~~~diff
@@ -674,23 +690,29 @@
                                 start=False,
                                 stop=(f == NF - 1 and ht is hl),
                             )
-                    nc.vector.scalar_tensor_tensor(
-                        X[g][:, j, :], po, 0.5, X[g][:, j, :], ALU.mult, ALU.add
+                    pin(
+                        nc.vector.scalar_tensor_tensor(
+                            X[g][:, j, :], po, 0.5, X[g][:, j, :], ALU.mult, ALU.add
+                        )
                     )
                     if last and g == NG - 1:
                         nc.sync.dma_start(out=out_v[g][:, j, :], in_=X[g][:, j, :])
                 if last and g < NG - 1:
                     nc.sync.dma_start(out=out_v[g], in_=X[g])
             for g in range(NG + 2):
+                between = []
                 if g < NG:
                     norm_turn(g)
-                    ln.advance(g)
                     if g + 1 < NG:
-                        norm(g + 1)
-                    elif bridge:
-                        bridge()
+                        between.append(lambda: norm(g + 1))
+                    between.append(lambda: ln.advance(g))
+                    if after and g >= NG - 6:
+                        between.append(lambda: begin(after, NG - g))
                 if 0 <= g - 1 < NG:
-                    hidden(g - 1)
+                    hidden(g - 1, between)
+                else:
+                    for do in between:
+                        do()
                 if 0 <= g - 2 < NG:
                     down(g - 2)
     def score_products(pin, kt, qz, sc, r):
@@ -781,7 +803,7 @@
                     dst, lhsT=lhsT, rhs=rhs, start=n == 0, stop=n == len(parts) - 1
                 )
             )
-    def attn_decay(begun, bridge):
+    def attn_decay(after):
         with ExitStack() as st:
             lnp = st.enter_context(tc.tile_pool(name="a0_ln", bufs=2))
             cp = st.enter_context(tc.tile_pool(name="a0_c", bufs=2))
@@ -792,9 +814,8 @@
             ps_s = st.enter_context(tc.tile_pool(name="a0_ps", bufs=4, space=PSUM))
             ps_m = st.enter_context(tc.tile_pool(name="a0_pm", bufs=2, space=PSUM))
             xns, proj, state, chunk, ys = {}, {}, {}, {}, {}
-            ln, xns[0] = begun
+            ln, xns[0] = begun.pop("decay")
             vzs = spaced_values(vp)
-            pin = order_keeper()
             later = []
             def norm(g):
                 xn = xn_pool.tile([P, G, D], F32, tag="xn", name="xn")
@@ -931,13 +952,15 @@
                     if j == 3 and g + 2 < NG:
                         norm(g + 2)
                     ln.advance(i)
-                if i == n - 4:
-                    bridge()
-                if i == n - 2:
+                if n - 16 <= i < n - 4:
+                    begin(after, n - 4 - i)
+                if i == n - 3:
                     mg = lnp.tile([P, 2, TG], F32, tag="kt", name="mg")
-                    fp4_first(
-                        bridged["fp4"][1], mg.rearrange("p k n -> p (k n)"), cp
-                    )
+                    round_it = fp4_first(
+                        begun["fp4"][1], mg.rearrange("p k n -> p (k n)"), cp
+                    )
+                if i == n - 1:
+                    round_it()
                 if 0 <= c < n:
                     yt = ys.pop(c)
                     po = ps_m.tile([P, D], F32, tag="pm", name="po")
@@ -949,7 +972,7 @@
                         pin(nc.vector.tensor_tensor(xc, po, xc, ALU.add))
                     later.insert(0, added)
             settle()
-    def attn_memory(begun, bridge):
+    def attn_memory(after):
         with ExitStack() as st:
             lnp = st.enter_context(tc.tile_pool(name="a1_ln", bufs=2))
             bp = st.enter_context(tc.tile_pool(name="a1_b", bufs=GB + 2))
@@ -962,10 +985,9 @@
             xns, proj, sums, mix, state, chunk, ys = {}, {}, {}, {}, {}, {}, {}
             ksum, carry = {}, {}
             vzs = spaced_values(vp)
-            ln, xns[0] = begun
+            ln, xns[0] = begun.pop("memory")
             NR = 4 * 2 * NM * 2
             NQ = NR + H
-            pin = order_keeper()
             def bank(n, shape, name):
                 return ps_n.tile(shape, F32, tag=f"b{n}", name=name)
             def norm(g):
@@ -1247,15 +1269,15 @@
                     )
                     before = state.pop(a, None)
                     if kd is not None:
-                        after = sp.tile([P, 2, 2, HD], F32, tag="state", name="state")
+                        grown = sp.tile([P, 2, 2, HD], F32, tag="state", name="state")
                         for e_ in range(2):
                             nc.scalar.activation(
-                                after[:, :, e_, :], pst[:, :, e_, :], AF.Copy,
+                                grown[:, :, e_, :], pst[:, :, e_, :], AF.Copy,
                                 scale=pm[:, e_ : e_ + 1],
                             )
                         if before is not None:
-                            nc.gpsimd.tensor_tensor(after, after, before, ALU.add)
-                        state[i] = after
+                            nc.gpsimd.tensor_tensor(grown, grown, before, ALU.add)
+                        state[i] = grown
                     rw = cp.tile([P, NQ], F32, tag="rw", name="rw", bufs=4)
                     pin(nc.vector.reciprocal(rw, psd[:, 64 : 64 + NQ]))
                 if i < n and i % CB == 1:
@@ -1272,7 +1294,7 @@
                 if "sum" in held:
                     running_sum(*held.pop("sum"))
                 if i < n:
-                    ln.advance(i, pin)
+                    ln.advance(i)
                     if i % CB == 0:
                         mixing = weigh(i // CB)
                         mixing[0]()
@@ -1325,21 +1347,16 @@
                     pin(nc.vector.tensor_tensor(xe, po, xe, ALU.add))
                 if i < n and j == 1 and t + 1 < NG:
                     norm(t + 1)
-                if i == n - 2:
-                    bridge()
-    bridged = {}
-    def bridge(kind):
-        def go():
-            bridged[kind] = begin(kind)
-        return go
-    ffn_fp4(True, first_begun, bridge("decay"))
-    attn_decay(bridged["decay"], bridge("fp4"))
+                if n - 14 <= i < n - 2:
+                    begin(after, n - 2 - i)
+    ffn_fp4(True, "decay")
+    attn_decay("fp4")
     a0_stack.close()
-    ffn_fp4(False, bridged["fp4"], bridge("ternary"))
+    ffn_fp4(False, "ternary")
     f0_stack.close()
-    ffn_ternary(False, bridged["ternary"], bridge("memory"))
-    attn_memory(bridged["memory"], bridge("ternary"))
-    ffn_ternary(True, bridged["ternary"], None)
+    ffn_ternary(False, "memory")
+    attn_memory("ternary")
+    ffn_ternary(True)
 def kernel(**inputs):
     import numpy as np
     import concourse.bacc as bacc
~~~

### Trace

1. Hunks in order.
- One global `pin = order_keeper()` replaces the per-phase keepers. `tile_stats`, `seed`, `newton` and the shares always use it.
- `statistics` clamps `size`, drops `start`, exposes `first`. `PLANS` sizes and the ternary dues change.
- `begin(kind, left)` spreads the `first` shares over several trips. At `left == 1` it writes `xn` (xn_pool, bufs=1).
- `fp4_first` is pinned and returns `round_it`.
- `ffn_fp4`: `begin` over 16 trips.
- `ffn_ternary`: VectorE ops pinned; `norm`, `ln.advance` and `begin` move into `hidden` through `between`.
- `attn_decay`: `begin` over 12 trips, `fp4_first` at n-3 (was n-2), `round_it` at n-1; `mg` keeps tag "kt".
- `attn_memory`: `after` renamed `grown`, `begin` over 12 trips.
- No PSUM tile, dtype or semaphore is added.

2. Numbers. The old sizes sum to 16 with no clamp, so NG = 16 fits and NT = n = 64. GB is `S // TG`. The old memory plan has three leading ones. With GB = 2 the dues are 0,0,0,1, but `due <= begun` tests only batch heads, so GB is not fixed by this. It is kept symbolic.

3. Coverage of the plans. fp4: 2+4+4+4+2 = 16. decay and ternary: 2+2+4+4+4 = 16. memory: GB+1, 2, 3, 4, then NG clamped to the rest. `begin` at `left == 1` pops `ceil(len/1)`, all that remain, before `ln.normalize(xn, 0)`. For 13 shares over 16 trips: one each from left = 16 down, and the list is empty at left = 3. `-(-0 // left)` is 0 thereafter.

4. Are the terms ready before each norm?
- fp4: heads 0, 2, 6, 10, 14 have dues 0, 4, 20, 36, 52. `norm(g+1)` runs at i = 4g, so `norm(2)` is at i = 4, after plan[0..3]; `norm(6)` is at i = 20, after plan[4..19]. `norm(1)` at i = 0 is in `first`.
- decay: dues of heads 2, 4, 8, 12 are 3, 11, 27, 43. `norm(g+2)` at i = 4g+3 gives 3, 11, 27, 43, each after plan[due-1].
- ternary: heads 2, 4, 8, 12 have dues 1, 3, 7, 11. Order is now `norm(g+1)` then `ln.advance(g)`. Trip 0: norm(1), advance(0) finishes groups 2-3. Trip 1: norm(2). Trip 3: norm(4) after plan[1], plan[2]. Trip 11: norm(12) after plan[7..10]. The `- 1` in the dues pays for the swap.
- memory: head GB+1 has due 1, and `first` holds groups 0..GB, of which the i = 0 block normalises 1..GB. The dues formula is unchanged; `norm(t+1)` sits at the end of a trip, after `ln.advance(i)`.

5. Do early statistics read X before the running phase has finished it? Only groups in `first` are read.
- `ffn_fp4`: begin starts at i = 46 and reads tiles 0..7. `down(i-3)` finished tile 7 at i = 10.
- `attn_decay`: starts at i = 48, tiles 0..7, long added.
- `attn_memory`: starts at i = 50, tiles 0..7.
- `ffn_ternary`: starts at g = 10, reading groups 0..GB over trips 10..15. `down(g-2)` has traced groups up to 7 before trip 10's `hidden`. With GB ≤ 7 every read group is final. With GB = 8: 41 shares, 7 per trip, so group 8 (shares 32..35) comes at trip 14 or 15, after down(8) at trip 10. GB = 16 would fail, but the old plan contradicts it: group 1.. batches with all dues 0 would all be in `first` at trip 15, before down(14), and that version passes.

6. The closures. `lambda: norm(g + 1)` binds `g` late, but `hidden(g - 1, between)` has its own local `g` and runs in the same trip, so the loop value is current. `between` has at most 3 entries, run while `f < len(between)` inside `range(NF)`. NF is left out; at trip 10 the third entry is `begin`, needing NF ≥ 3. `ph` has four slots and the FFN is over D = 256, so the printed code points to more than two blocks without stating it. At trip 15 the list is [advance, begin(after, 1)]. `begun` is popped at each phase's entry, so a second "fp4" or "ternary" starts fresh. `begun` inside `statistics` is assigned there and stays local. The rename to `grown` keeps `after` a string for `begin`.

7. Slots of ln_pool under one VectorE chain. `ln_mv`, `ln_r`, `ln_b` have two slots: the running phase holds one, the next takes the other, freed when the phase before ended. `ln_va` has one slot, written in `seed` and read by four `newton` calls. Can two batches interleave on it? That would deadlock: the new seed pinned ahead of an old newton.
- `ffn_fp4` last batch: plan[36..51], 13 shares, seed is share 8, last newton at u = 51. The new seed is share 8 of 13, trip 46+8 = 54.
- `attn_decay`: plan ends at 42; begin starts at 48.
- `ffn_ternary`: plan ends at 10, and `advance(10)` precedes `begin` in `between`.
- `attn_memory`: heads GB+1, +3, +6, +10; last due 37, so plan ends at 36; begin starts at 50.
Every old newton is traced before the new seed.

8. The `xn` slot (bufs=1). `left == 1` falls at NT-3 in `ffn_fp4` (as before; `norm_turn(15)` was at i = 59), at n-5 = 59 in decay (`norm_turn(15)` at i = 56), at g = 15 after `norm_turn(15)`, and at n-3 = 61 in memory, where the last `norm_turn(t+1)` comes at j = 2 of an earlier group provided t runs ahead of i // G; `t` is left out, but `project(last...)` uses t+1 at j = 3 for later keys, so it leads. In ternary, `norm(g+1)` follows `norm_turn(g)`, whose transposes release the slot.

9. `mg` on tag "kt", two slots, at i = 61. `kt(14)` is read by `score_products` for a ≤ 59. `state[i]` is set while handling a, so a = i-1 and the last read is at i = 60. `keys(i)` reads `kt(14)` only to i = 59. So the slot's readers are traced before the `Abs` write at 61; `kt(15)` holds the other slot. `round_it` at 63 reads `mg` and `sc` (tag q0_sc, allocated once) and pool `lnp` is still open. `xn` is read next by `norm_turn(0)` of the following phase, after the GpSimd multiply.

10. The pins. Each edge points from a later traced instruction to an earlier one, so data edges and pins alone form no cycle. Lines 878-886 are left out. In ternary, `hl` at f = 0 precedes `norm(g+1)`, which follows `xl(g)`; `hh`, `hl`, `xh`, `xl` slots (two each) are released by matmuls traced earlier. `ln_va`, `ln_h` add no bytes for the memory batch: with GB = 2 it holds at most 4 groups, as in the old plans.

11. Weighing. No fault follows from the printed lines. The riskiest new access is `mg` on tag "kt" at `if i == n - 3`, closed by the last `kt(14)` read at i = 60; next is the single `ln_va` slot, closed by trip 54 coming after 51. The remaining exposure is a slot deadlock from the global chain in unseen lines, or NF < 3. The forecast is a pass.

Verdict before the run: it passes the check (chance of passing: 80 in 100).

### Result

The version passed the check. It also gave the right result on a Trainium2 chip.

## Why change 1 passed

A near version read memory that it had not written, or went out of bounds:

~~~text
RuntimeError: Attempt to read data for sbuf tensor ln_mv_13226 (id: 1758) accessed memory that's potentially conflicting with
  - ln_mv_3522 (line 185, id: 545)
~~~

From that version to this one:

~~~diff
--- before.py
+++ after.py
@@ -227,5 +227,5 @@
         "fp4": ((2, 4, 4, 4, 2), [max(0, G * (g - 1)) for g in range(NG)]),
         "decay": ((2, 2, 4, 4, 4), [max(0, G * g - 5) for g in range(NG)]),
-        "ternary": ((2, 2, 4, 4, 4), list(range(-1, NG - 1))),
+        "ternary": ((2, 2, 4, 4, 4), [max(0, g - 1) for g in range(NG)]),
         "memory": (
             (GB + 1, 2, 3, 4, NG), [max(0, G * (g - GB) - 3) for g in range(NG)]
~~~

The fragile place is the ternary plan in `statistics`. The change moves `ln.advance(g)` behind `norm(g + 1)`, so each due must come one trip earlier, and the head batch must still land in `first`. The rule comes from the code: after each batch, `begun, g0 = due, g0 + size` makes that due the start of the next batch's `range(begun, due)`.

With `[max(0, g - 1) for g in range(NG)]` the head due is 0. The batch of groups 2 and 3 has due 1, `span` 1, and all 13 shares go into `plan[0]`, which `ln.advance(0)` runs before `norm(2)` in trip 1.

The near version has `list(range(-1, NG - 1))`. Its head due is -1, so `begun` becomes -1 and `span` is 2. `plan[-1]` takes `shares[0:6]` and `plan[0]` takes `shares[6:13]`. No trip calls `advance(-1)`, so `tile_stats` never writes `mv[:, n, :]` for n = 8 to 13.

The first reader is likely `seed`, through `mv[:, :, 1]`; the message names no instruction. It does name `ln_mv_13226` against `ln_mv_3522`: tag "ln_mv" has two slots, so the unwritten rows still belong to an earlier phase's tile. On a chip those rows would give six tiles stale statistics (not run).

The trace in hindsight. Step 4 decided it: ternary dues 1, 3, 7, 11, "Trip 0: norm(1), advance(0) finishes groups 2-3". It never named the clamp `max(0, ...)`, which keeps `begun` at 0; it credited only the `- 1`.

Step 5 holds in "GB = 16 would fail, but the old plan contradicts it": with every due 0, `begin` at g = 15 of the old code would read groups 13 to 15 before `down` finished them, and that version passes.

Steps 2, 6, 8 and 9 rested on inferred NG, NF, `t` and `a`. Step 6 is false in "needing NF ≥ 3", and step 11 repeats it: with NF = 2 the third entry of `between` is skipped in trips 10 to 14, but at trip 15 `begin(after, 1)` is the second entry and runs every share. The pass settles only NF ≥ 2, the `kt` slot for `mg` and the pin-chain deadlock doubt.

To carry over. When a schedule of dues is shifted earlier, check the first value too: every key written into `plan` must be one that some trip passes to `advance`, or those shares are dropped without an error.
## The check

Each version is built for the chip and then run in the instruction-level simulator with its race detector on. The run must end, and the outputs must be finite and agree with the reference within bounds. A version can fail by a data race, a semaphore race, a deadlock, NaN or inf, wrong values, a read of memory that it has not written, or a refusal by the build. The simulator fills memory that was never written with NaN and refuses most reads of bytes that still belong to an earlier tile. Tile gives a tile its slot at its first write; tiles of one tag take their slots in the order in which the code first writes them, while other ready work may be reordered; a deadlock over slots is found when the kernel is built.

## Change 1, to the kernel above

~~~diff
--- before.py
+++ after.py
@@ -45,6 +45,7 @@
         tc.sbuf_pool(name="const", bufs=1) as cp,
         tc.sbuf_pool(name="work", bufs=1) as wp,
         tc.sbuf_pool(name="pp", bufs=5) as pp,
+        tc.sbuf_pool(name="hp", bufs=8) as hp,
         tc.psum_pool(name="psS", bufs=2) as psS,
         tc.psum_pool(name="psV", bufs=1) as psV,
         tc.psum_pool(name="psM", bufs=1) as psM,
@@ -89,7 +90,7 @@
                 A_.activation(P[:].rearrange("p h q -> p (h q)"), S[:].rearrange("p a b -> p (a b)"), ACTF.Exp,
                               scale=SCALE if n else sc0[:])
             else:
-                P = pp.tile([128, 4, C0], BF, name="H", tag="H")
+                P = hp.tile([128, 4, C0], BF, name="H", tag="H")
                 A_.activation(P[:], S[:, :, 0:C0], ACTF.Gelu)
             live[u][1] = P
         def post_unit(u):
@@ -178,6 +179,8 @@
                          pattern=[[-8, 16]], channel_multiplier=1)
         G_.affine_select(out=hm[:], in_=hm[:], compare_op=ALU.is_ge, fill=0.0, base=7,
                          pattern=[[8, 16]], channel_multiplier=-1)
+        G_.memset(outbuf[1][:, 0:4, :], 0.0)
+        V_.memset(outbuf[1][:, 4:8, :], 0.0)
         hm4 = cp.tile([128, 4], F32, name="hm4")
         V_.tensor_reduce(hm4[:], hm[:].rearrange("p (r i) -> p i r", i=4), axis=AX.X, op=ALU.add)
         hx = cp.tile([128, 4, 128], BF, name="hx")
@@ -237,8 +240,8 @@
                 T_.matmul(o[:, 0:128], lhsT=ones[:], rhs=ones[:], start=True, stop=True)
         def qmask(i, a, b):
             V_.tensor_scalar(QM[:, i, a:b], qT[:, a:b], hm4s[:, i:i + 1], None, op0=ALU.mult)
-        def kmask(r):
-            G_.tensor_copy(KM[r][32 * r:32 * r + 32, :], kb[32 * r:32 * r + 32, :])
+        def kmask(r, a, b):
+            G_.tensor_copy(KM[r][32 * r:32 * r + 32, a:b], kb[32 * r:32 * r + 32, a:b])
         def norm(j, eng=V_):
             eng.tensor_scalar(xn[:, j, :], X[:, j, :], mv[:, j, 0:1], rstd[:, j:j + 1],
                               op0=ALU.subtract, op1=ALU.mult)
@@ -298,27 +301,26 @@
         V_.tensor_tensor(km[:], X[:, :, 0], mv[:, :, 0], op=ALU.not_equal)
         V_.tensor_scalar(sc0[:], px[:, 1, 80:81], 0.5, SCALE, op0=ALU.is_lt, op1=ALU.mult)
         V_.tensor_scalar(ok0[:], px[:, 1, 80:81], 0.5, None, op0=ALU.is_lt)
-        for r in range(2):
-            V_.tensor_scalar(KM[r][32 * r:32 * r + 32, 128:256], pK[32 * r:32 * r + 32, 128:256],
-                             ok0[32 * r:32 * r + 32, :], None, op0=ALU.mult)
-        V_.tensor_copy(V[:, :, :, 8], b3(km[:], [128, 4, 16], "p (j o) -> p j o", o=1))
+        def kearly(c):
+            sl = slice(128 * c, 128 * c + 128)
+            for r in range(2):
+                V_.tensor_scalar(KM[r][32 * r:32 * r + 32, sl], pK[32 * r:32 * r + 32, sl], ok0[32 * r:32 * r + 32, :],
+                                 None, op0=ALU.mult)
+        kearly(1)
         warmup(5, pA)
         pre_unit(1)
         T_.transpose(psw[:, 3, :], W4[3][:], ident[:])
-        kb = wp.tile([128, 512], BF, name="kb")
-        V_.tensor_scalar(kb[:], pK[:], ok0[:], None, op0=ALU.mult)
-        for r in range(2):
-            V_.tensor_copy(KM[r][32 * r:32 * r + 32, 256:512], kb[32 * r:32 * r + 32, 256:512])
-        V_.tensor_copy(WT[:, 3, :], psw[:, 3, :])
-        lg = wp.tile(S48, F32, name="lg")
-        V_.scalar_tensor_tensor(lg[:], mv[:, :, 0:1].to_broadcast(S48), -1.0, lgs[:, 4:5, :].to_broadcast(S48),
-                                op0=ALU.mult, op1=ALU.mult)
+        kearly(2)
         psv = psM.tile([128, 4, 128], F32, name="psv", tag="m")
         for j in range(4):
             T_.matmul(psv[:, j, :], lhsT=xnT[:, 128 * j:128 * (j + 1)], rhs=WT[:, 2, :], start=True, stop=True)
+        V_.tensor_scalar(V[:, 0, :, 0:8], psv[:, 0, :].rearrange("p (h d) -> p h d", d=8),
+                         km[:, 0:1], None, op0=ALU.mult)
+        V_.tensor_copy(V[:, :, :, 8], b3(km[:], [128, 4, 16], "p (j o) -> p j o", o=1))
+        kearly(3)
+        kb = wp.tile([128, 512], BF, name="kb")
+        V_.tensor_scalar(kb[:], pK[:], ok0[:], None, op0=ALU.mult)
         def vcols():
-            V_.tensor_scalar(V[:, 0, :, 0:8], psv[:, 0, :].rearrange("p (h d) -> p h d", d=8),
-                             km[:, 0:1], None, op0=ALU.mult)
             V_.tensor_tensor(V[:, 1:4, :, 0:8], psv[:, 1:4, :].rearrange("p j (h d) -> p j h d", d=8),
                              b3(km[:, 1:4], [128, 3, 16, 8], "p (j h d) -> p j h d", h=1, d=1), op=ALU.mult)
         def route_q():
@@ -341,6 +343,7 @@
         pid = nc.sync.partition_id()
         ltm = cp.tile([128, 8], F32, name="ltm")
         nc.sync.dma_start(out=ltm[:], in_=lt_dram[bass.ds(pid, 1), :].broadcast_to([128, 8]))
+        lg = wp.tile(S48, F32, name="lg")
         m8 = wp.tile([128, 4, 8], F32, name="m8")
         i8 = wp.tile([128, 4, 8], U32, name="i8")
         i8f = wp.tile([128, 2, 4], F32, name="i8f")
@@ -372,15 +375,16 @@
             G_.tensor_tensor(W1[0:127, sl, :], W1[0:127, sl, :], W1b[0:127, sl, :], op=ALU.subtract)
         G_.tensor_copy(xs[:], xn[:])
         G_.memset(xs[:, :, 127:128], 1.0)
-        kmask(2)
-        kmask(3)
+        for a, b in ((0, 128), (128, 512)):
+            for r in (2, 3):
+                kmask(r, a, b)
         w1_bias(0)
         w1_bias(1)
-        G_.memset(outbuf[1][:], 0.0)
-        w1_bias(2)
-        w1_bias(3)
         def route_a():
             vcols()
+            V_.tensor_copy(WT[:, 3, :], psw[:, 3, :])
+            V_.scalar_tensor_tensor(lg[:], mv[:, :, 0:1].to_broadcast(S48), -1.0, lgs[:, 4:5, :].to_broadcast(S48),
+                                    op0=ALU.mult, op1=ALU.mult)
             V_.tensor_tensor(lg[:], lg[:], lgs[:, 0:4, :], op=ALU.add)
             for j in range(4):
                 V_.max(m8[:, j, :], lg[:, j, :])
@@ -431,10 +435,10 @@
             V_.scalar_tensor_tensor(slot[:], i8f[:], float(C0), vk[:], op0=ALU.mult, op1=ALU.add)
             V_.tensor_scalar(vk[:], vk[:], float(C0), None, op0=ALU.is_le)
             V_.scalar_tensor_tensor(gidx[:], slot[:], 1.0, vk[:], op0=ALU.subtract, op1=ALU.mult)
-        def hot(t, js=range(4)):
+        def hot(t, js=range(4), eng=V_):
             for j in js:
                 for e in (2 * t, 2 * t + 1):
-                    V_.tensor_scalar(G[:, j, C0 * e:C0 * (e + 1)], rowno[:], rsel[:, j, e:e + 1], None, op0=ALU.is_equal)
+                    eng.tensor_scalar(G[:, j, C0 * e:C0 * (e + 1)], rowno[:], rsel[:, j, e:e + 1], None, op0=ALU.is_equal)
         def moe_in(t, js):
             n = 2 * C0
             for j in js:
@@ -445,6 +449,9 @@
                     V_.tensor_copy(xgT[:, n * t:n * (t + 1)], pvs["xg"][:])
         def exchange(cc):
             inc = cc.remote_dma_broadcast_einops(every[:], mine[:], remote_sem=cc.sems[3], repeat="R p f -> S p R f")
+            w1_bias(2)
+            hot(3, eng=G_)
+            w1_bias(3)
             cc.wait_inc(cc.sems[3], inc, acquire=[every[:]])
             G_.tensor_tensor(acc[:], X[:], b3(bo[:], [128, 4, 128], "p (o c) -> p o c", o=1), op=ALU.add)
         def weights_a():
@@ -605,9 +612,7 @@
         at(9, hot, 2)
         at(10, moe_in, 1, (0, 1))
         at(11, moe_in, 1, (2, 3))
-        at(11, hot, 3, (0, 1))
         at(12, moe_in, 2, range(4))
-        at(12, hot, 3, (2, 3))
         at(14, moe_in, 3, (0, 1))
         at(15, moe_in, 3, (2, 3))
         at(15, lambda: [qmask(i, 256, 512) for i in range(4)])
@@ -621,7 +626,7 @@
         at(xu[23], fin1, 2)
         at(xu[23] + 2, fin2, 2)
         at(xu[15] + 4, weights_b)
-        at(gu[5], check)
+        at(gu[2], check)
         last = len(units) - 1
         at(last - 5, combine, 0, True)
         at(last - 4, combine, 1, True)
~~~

***

Work instruction: Taking the lines above, repeat exactly those from the line that contains "7 at i = 10." through the line that contains "down(14), and that version passes.", and both of those lines as well. Include nothing else.

Final answer:
- `ffn_fp4`: begin starts at i = 46 and reads tiles 0..7. `down(i-3)` finished tile 7 at i = 10.
- `attn_decay`: starts at i = 48, tiles 0..7, long added.
- `attn_memory`: starts at i = 50, tiles 0..7.
- `ffn_ternary`: starts at g = 10, reading groups 0..GB over trips 10..15. `down(g-2)` has traced groups up to 7 before trip 10's `hidden`. With GB ≤ 7 every read group is final. With GB = 8: 41 shares, 7 per trip, so group 8 (shares 32..35) comes at trip 14 or 15, after down(8) at trip 10. GB = 16 would fail, but the old plan contradicts it: group 1.. batches with all dues 0 would all be in `first` at trip 15, before down(14), and that version passes.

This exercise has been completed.